The NANOGrav team is already working on analyzing all the data from gravitational-wave collaborations around the world, equaling around 25 years’ worth of measurements from 115 pulsars. These results will be unveiled in a year or so, Dr. Siemens said, adding that he expected them to exceed the 5-sigma discovery level.

But a few more years may be needed to confirm the source of the gravitational-wave background. Researchers have already begun using their data to piece together maps of the universe and to look for intense, nearby regions of gravitational-wave signals indicative of an individual supermassive black hole binary. That’s where the fun starts, said Dr. Mingarelli, who is looking forward to analyzing those maps and searching for even more exotic phenomena, like galactic jets, cosmic strings or wormholes.

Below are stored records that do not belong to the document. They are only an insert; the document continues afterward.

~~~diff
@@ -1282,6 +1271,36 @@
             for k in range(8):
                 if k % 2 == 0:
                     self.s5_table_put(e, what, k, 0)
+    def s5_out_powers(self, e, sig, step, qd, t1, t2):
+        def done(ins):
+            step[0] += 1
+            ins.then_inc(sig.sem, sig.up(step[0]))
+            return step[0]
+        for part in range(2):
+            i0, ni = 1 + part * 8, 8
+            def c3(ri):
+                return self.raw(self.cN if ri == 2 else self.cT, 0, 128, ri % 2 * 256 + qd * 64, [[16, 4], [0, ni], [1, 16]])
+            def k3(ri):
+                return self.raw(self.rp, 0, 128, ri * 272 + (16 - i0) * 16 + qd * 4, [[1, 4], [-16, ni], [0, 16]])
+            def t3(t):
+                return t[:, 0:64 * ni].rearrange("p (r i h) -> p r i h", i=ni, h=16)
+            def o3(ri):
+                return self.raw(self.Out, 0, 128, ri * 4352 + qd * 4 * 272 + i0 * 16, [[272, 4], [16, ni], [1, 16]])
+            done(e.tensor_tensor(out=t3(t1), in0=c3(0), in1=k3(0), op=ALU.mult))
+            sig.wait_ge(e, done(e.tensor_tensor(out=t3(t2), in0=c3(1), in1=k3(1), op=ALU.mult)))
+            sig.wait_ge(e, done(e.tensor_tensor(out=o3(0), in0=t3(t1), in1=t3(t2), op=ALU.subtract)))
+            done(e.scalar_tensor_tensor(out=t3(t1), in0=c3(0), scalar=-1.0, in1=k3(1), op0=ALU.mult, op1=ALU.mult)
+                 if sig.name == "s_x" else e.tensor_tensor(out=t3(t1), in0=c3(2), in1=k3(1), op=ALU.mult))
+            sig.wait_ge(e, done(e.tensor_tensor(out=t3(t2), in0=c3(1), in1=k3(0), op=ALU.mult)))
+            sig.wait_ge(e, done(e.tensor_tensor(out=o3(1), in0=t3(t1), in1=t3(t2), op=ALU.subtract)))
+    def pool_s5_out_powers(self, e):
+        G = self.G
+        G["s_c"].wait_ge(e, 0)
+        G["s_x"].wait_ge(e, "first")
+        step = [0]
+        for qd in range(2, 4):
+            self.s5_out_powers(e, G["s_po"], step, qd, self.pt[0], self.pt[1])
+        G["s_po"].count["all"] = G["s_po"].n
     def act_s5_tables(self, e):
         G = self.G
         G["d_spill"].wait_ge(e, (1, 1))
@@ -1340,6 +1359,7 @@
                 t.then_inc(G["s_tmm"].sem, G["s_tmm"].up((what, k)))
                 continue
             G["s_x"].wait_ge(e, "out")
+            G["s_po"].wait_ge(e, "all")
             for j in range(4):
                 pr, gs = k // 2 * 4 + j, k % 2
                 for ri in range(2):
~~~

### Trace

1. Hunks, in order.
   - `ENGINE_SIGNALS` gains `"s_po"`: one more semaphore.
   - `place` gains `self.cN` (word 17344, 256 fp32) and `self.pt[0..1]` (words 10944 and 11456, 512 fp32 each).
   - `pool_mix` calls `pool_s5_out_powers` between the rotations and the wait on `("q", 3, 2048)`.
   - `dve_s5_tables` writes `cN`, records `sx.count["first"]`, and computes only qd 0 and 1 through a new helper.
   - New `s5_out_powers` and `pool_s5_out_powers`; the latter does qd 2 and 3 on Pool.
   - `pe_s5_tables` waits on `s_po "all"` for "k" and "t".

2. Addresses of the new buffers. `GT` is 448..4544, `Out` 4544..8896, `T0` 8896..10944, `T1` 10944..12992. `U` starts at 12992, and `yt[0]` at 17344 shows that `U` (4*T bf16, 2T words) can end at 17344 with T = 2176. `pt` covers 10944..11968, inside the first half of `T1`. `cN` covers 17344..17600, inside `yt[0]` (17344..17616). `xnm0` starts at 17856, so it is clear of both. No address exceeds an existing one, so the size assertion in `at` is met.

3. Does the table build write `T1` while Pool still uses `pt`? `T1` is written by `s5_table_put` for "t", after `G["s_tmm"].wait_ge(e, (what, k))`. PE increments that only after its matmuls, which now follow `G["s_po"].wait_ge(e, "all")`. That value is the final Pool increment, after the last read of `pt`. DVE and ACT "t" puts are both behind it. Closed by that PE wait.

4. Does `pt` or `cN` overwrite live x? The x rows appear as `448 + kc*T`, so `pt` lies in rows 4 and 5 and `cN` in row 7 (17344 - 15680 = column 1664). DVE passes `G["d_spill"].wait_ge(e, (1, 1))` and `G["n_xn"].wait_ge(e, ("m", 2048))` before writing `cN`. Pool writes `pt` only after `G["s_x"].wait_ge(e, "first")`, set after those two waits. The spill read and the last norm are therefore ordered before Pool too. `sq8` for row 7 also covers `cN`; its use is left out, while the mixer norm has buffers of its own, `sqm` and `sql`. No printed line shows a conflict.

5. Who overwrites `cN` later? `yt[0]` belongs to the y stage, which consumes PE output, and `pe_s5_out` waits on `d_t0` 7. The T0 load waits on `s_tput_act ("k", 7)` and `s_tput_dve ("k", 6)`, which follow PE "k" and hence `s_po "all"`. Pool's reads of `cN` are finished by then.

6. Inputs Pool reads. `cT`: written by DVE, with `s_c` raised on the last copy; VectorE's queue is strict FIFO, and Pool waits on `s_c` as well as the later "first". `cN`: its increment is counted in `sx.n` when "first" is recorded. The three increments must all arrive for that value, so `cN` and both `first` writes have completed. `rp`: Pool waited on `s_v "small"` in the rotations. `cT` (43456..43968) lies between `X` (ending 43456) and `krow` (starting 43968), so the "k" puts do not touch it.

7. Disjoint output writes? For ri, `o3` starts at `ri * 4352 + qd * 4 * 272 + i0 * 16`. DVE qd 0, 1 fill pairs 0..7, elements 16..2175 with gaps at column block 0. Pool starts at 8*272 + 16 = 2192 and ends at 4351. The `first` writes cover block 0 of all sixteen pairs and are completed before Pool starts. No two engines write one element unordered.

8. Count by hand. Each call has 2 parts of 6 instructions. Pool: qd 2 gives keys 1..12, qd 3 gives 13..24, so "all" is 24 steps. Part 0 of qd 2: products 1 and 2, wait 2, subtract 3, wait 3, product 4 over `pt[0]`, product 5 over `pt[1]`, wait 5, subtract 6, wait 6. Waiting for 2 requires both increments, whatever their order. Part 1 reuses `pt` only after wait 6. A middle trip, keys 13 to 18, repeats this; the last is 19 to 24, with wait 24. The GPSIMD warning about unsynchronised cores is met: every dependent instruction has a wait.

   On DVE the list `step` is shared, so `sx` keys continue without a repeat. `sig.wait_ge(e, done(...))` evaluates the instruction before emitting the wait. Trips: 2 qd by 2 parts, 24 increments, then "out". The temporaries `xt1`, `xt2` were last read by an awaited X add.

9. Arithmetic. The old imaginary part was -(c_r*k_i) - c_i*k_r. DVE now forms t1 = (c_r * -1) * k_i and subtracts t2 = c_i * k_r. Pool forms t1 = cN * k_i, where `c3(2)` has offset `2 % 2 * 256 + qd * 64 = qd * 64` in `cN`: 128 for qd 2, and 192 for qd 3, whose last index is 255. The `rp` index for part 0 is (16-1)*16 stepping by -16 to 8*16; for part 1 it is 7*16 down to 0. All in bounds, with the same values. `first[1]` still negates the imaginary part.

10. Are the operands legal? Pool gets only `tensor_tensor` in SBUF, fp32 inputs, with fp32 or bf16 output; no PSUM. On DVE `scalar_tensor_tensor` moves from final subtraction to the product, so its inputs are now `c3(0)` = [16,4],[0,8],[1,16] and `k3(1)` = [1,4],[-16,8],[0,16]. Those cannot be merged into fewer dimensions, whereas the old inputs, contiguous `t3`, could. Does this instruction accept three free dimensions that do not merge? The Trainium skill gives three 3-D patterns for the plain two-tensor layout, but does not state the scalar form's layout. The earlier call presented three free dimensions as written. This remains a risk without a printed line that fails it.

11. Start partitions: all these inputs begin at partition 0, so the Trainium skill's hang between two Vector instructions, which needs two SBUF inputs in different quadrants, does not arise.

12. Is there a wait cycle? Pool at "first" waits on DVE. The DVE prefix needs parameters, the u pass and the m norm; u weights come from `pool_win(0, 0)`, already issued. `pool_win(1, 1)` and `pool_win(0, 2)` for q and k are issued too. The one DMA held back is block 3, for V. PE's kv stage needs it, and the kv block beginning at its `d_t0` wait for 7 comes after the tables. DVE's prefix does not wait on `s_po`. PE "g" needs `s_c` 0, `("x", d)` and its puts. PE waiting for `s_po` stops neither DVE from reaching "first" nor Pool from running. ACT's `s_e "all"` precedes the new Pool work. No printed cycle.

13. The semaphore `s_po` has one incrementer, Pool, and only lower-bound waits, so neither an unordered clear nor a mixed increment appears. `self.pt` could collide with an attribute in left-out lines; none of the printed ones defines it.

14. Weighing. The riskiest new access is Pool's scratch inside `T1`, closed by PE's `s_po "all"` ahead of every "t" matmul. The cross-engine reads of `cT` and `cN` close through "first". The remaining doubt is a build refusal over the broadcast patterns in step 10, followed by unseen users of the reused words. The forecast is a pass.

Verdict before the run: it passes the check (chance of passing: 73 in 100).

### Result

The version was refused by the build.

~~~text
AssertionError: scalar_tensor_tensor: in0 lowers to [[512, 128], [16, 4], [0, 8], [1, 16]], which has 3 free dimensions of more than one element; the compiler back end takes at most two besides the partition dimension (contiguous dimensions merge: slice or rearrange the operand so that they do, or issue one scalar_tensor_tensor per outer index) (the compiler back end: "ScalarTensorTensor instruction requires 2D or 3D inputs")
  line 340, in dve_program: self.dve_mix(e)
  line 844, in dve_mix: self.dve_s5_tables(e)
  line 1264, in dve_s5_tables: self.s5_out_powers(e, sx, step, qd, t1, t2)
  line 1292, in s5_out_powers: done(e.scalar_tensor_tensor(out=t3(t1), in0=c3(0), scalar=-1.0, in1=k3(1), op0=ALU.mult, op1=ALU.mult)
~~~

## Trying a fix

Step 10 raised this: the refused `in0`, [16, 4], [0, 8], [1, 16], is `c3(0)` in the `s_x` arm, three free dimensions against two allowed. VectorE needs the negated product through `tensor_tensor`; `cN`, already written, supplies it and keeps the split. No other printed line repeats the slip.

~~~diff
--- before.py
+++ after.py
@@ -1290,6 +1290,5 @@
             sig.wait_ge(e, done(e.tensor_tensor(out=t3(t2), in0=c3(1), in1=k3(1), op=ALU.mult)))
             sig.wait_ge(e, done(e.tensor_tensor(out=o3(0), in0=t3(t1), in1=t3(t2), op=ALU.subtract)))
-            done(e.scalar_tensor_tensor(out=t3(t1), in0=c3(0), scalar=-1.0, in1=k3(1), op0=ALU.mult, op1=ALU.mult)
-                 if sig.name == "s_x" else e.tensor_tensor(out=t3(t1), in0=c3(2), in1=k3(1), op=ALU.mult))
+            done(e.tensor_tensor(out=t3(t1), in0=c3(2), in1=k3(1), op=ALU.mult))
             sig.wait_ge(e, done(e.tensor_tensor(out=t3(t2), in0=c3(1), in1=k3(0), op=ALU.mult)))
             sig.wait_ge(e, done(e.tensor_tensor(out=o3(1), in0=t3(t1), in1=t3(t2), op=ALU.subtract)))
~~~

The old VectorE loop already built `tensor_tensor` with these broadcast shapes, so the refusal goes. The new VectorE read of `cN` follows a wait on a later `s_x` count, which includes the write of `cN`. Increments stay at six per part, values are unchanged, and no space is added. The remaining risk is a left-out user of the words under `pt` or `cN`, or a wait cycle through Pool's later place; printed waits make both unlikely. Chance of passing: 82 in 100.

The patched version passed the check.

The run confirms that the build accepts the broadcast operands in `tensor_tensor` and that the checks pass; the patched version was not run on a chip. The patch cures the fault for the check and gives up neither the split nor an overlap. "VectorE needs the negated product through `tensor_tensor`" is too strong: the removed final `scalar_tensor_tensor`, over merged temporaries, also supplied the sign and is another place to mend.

“This could lead to something really groundbreaking,” Dr. Soares-Santos said, comparing it to the discovery of the cosmic microwave background in the 1960s, which has since transformed physicists’ knowledge about the early universe.

At Thursday’s news conference Maura McLaughlin, a NANOGrav collaborator at West Virginia University, was enthusiastic about the next phase of research. “We are certainly expecting the unexpected,” she said. “All we have to do is keep listening.”

Dennis Overbye contributed reporting.